La búsqueda de la felicidad responde a la satisfacción de supuestas necesidades pretendidas por un mundo consumista e injusto. Las pistas para encontrarla están en el camino recorrido, no en su destino.
Las necesidades que cada persona considera esenciales para vivir dependen de muchos factores. El grosor de su billetera, la ubicación de la zona en la que resida, el contenido de su nevera o los datos de su pasaporte son decisivos a la hora de distinguir entre lo superfluo y lo necesario. Necesidades que queremos satisfacer para alcanzar la felicidad. La cuestión está en saber qué es la felicidad y cuáles son los requisitos para alcanzarla.
Es probable que existan para estas preguntas tantas respuestas como personas hay en el mundo. Carmelo Vázquez, catedrático de psicopatología en la Universidad Complutense de Madrid, aventura la suya. «En la receta magistral, a mi juicio, tienen que intervenir tres cosas: los elementos hedónicos o de placer, el desarrollo personal y profesional, y por último, el sentir lo que uno hace», afirma uno de los más destacados profesionales de la psicología positiva en España.
La ecuación no parece en exceso complicada pero la solución sigue enterrada después de miles de años de intentos y aproximaciones fallidas. Tanto es así, que la dificultad de la cuenta estriba en que los elementos que la conforman cambian por completo si hablamos del Norte o del Sur, del pobre o del rico, del dominante o del dominado.
Es difícil establecer comparaciones congruentes cuando, según datos de la ONU, 1.020 millones de personas no disponen de alimentos suficientes para satisfacer sus necesidades nutricionales más básicas. Cifras como éstas deberían ayudarnos a entender que algo no funciona cuando unos pocos saborean las mieles de la abundancia y desdeñan las migajas que para muchos significan la oportunidad de sobrevivir en un mundo mal repartido. El gasto desmesurado de los recursos que se produce en los países desarrollados contrasta con las carencias que sufren los que con su subdesarrollo sustentan la vanidad de los primeros.

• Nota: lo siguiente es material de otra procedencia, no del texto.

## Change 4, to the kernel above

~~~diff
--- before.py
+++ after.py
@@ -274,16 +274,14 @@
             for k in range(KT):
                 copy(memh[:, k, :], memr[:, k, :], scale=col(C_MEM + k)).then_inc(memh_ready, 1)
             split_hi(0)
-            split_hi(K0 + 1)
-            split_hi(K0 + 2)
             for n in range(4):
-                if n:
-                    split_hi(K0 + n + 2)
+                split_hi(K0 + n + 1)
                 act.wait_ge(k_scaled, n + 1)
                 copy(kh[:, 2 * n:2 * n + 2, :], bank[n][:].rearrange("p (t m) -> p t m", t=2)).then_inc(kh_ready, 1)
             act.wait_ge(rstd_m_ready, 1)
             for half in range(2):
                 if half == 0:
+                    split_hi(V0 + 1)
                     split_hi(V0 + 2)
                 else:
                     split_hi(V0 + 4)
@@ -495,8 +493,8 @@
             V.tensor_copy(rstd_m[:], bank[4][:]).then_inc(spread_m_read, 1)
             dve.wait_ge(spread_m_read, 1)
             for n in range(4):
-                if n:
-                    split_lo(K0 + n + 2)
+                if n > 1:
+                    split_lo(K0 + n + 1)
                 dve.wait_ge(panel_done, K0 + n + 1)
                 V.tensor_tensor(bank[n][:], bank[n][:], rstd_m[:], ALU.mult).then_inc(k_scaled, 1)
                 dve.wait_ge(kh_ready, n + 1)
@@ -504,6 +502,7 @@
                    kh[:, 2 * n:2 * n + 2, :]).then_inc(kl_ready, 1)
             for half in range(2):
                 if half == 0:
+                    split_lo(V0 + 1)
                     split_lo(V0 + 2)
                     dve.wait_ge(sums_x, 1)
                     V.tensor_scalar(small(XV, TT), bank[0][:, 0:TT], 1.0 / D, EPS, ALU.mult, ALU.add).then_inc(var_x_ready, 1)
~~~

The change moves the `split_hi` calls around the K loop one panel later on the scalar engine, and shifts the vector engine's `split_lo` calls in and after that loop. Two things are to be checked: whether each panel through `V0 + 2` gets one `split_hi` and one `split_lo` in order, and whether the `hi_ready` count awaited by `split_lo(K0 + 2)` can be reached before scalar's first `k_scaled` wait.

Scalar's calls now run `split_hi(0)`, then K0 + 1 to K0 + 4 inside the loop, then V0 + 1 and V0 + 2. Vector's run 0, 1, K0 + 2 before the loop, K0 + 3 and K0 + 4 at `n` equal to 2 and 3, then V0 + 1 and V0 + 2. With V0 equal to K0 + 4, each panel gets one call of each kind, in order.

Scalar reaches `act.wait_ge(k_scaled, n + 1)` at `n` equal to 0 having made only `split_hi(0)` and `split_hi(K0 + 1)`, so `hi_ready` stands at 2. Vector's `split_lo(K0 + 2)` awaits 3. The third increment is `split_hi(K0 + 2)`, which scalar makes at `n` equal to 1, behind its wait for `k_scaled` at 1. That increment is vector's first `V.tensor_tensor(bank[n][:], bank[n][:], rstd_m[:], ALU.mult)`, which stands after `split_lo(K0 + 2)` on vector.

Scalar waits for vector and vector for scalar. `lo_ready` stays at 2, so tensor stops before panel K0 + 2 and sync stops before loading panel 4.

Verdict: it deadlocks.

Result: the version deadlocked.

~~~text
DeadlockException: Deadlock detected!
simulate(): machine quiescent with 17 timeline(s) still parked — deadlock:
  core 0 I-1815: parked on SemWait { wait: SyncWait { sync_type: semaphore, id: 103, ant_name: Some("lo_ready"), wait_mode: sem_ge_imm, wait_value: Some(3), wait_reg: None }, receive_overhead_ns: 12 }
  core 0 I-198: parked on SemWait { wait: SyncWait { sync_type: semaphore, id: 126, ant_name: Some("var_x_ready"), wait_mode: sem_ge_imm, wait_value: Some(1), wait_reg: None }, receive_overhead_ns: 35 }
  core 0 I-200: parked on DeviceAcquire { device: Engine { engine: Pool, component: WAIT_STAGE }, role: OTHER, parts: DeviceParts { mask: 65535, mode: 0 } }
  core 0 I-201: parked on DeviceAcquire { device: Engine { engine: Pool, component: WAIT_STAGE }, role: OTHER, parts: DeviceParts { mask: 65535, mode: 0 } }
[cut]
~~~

Fiel reflejo de esta realidad aparece en uno de los grandes clásicos de la literatura occidental. Oscar Wilde en su única novela, El Retrato de Dorian Gray, incluye numerosas sentencias que, aunque fueron empleadas para la crítica de la sociedad victoriana del Londres decimonónico, hubieran podido referirse a los valores que rigen el mundo posmoderno en él que nos toca vivir. La mayoría de ellas, puestas en boca del personaje Lord Henry Wotton, relatan algunas paradojas que, más de cien años después, siguen vigentes. «Hoy en día la gente conoce el precio de todo y el valor de nada», reza una de las más recordadas en el imaginario colectivo.
En esta misma línea, la popular pirámide de Maslow pone de manifiesto las dificultades del hombre para discernir lo verdaderamente importante de lo que no lo es y por lo tanto para ser feliz. La teoría del psicólogo estadounidense defiende que conforme se satisfacen las necesidades más básicas, los seres humanos desarrollan necesidades y deseos más elevados. Parece ser que la felicidad, o al menos los caminos que conducen a ella, admiten distintos puertos de llegada lo que no hace descabellado pensar que también ofrezcan algunos atajos que hagan menos tortuosa su búsqueda. Pueden aflorar en los lugares menos pensados. Aunque resulte extravagante, la omnipresente crisis puede ser uno de ellos.
No cabe duda de que la capacidad de resistencia de las personas es enorme. Por ello, la crisis puede servir para que muchos reduzcan sus necesidades o, dicho de otro modo, lleven a cabo un ajuste personal y más realista de las mismas. Es lo que el filósofo y teólogo Leonardo Boff desarrolló en un su artículo, titulado No desperdiciar las oportunidades de la crisis. Aseguraba que «ésta puede ser una buena oportunidad, quizás de las últimas, para la invención de un nuevo paradigma» que sustituya al que ha desembocado en la consecuencias que todos conocemos y sufrimos.
Ser feliz es una necesidad inherente al ser humano. «Me cuesta pensar que nuestra predisposición a ello no tenga una utilidad, no sé si un sentido, en la evolución», sugiere el académico Carmelo Vázquez. Por eso, para colmar una posible carencia es necesario saber apreciar los destellos de felicidad que se vislumbran en las pequeñas cosas. Es el camino recorrido, no su destino.